村人や護衛対象の職人たちを、よその村へ避難させることも検討された。
だが、盗賊の三日後と言う発言を信用するわけにはいかないし、道中で奇襲を受ける可能性があるため迎え撃つことになった。
グリードと出会ったこの村は名前すら存在せず、ただアナンの北の村といわれている人口が100人にも満たない小さな村である。
良質な鉄が取れるため、アナンの村には多くの商人が訪れる。
この北の村は、そんな商人たちの宿場としてよく利用されているらしく、村の人口に対して宿や空き家が多い。
そのため、大所帯の俺達も受け入れ可能だった。
俺は、リタから卸す予定だった商品の剣を借り受け、新しい剣の感覚を訓練して手に馴染ませる。
黒い刀身は鎧山羊の血と共に作られた黒鋼の証、両刃の直刀で、刃渡りは80cmというところか。
俺が使っていた剣より肉厚で、材質も、ジークの弓やアンジの大剣のように、獣との戦いに用いられる武器と同じものが使われている。
より太く頑丈になったとはいえ、グリードの使う大鉈に比べればまだ細い。女が使う予定だっただけあって、また折られるんじゃないかと思ったが、
「今回持ってきた親父の剣の中で一番いいやつだ。男相手とは言えそう簡単には折れないよ」
と、リタが太鼓判を押してくれた。
「貸すだけだよ。それはあんたの剣じゃない」
「約束はできないですけど……ちゃんと返しに戻ります」
一度完膚なきまでに負けた相手に再び挑むのだ。
生きて帰れるかはわからない。
だからこそ、俺は生きて戻るという思いを込めて約束する。
「なんだそれ? 男なんだったらはっきりしろ!」
そんな俺の心情を知ってか知らずか、リタはいまいち煮え切らない俺を怒鳴りつける。
たしかにそうだ。つい癖で予防線を引いてしまった。
ここでは日本にいた時のようなどっちつかずな答えなどいらない。
俺は俺の意思を絶対に通す。
それでいいんだ。
「そうですね……俺は……絶対にあいつに勝ちます」
「待ってな。お前の剣は戦いには間に合わせてやるよ」
そう言うとニヤリと彼女は笑った。
どうやらこの鍛冶場もない小さな村で、俺の剣をいつかではなく、今作ろうとしているようだ。
二日後、深夜。
そろそろ日付も変わろうかという時間、当然辺りは真っ暗になっているが、村の中からはリタが鉄を打つ音が未だに響いている。
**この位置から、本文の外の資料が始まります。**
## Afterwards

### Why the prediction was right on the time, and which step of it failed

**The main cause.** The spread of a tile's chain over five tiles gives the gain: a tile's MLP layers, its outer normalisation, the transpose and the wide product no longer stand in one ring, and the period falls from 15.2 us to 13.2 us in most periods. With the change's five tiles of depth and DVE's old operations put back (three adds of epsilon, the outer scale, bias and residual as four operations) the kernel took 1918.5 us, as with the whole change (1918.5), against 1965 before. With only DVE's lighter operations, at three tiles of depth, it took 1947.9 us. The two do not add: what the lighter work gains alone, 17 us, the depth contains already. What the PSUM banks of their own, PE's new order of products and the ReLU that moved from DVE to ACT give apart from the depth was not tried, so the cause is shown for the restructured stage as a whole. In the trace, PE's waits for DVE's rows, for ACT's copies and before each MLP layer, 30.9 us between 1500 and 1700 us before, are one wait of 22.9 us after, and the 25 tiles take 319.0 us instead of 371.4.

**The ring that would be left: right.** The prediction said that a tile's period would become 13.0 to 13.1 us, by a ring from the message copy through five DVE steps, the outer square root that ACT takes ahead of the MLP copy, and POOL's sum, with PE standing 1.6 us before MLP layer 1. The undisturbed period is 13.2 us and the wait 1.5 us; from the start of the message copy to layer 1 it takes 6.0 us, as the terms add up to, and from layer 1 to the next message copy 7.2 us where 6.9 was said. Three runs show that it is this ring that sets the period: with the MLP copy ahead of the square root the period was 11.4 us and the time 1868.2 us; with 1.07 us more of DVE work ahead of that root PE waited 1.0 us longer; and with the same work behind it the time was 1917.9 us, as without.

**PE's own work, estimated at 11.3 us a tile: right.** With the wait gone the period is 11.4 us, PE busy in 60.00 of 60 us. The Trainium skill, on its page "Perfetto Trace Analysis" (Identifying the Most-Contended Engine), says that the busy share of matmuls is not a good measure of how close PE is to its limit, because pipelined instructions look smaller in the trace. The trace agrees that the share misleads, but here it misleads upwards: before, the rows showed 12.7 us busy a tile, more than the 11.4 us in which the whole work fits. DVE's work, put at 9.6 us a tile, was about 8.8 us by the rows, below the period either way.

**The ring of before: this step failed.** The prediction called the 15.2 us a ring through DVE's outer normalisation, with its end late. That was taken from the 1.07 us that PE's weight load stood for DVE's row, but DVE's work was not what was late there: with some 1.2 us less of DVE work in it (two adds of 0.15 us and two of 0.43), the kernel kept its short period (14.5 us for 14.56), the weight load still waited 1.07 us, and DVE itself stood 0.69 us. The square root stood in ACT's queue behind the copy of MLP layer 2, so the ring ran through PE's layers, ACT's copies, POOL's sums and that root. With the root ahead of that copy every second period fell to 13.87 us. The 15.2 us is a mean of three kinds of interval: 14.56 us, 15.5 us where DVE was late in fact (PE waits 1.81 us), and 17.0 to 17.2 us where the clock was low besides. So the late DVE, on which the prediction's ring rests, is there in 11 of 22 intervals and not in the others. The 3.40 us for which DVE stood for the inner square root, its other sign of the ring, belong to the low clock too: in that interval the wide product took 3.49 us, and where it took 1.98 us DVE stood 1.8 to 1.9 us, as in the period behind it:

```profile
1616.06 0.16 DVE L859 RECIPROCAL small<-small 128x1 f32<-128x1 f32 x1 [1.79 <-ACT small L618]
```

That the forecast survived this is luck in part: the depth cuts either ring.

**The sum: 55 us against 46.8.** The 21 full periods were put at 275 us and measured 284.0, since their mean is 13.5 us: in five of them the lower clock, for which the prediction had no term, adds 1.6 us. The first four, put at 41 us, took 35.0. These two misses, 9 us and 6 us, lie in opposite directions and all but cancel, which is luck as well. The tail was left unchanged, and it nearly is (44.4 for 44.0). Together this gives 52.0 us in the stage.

この二日、彼女は眠ることなく作業を続けてくれている。
俺も手伝おうとしたのだが、お前は訓練をしろと作業場を追い出されてしまった。
俺は、村の防壁越しに村の外へ目を向ける。
強靭な獣を村に入れないため、俺が今まで訪れたどの人里にも、必ず獣と人の領域を隔てる壁が存在していた。
この村も例にもれず、丸太をそのまま地面に突き立てたような高さ3mほどの立派な壁が村を囲んでいる。
この丸太の壁には、壁の上から頭を出して外を見るために、足場が設置されており、俺達はその足場に立って外を見張っていた。
すっかり夜も更けて明かりは篝火と月の光だけ、村の外は森になっていて、そのわずかな光すら届かない暗闇が広がっている。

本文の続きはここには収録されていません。